Ile Moyenne, a Voluntary Robinson Crusoe, and the World’s Smallest National Park

Please Respect the Tortoises. They are probably older than you.

— Sign on Moyenne Island

About 800 nautical miles east of Africa, 115 islands dot the Indian Ocean, forming an archipelago named Seychelles. Named after a minister of Louis XV, the islands had never been inhabited by humans before the French and English brought enslaved Africans there in the 18th century. In 1976, the region achieved independence from Great Britain. Today, just over 100,000 people live on a handful of the islands.

Despite the remote location, Seychelles has become a popular tourist destination, as white sand, tropical weather, and gorgeous granitic landscapes lure hordes of travelers. The islands are perhaps the foremost location in the world where the constant struggle between development and conservation plays out in an observable frame. Infrastructure in the form of five-star resorts has undoubtedly brought wealth to the nation, but the population strives to maintain a more-than-healthy natural state. What good is attracting tourism if development and materialism run rampant, overcoming the landscape people came to see? The people of Seychelles responded by transforming more than 40% of the country into National Parks, the highest percentage of any nation in the world.
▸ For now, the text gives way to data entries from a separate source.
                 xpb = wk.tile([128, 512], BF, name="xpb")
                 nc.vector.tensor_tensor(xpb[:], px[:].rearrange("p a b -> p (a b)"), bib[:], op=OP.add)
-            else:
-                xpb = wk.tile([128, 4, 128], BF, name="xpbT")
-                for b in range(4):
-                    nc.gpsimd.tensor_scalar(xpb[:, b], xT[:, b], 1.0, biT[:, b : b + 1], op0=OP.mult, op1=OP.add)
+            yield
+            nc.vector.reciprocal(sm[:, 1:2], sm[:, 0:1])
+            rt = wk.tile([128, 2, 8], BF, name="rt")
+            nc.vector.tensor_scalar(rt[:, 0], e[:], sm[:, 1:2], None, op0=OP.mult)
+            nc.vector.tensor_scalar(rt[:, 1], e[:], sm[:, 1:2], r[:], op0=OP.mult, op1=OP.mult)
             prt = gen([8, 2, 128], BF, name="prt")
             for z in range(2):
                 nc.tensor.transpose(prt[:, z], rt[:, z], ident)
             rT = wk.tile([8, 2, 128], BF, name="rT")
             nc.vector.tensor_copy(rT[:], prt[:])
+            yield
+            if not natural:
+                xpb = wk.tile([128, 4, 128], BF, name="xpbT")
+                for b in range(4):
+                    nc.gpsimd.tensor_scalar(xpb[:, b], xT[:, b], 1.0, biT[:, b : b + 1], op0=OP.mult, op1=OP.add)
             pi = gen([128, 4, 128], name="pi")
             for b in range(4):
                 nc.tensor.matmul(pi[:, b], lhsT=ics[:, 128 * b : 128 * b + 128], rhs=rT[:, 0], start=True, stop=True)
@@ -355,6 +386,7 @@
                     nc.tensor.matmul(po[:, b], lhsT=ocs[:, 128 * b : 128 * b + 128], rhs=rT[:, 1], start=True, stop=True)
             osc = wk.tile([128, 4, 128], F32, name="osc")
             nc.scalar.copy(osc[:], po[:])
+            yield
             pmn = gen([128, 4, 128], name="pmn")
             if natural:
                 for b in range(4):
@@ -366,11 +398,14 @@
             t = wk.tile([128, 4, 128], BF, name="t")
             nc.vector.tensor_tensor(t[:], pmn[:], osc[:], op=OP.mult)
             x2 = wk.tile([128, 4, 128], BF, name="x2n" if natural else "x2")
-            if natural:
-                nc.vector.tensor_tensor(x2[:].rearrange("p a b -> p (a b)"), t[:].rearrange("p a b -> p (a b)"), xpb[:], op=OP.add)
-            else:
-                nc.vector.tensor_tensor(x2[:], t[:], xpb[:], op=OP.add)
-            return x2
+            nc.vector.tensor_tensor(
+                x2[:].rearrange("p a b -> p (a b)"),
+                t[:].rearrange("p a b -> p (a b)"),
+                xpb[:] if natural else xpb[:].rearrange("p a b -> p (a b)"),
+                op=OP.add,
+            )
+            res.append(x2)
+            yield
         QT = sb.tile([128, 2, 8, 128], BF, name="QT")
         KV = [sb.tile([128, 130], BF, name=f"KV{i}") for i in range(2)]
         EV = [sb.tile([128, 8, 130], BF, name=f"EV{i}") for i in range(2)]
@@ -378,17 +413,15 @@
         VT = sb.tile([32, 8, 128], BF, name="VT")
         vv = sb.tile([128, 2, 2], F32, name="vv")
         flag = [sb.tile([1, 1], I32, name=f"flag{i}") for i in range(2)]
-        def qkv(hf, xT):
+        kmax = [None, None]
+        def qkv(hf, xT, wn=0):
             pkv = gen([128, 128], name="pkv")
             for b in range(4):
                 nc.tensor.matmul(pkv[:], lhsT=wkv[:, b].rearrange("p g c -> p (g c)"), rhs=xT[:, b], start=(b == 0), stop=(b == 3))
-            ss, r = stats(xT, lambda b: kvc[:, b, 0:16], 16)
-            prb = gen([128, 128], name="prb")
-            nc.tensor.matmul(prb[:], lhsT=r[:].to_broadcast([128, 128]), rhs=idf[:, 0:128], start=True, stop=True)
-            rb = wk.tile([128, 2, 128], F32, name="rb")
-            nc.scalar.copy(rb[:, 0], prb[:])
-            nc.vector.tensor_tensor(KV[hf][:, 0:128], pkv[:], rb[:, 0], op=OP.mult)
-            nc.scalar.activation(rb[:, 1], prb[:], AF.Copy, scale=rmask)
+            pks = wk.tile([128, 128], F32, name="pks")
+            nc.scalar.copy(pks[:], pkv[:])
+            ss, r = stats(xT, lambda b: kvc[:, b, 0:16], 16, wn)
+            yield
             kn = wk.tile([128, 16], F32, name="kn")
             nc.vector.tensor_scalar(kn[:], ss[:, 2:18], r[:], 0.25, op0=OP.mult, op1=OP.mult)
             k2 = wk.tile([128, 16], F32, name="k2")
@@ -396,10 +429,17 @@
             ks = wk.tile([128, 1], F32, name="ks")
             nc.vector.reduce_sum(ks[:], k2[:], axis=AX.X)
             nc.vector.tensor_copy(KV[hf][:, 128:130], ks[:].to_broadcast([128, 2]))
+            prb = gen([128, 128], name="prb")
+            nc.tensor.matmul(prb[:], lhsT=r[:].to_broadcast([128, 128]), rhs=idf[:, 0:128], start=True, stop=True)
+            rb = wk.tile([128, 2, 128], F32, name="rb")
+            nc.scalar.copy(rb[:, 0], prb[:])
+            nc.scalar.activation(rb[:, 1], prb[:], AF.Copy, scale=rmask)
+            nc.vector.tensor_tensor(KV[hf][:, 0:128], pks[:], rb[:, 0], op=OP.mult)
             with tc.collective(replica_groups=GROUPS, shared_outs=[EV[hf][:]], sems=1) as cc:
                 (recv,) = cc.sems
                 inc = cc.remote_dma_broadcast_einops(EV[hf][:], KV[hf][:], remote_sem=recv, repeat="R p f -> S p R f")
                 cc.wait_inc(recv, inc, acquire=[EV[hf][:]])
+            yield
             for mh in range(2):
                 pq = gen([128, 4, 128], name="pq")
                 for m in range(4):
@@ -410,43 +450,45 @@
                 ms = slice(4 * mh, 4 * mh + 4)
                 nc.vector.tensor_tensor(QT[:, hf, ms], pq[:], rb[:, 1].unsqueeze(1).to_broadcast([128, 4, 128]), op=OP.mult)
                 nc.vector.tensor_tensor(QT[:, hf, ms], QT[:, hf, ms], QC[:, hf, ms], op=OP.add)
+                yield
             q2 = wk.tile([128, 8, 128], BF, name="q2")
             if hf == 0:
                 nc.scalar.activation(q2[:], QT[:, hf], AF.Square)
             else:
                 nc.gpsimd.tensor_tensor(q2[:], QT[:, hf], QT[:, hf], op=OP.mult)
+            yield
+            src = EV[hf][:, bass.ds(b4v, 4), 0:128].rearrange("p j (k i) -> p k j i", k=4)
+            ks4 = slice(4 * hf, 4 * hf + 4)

Despite these rosy statistics, this balance wasn’t always the case (and isn’t guaranteed to continue). One impetus toward conserving the natural beauty of the islands came from an outsider, an Englishman looking for a new home.
The location of Seychelles - graphic by Alvaro1984 18

Brendon Grimshaw worked as a newspaper editor in England in the 1940s, before moving to eastern Africa to become one of the most influential newspaper moguls of the region. In 1962, he went on holiday to Seychelles, where he fell for the picturesque nation. During his stay, he decided he wanted nothing more than to own an island and live out his days there. Islands aren’t exactly easy to procure and Grimshaw nearly went back to his old life. As fortune would have it, a person approached him on the second-to-last day of his trip, asking if he wanted to own a tiny spit near the main island of Mahé. Jumping at the chance, he motored to a place called Moyenne Island (Ile Moyenne, en français), named after the French word for “middle.”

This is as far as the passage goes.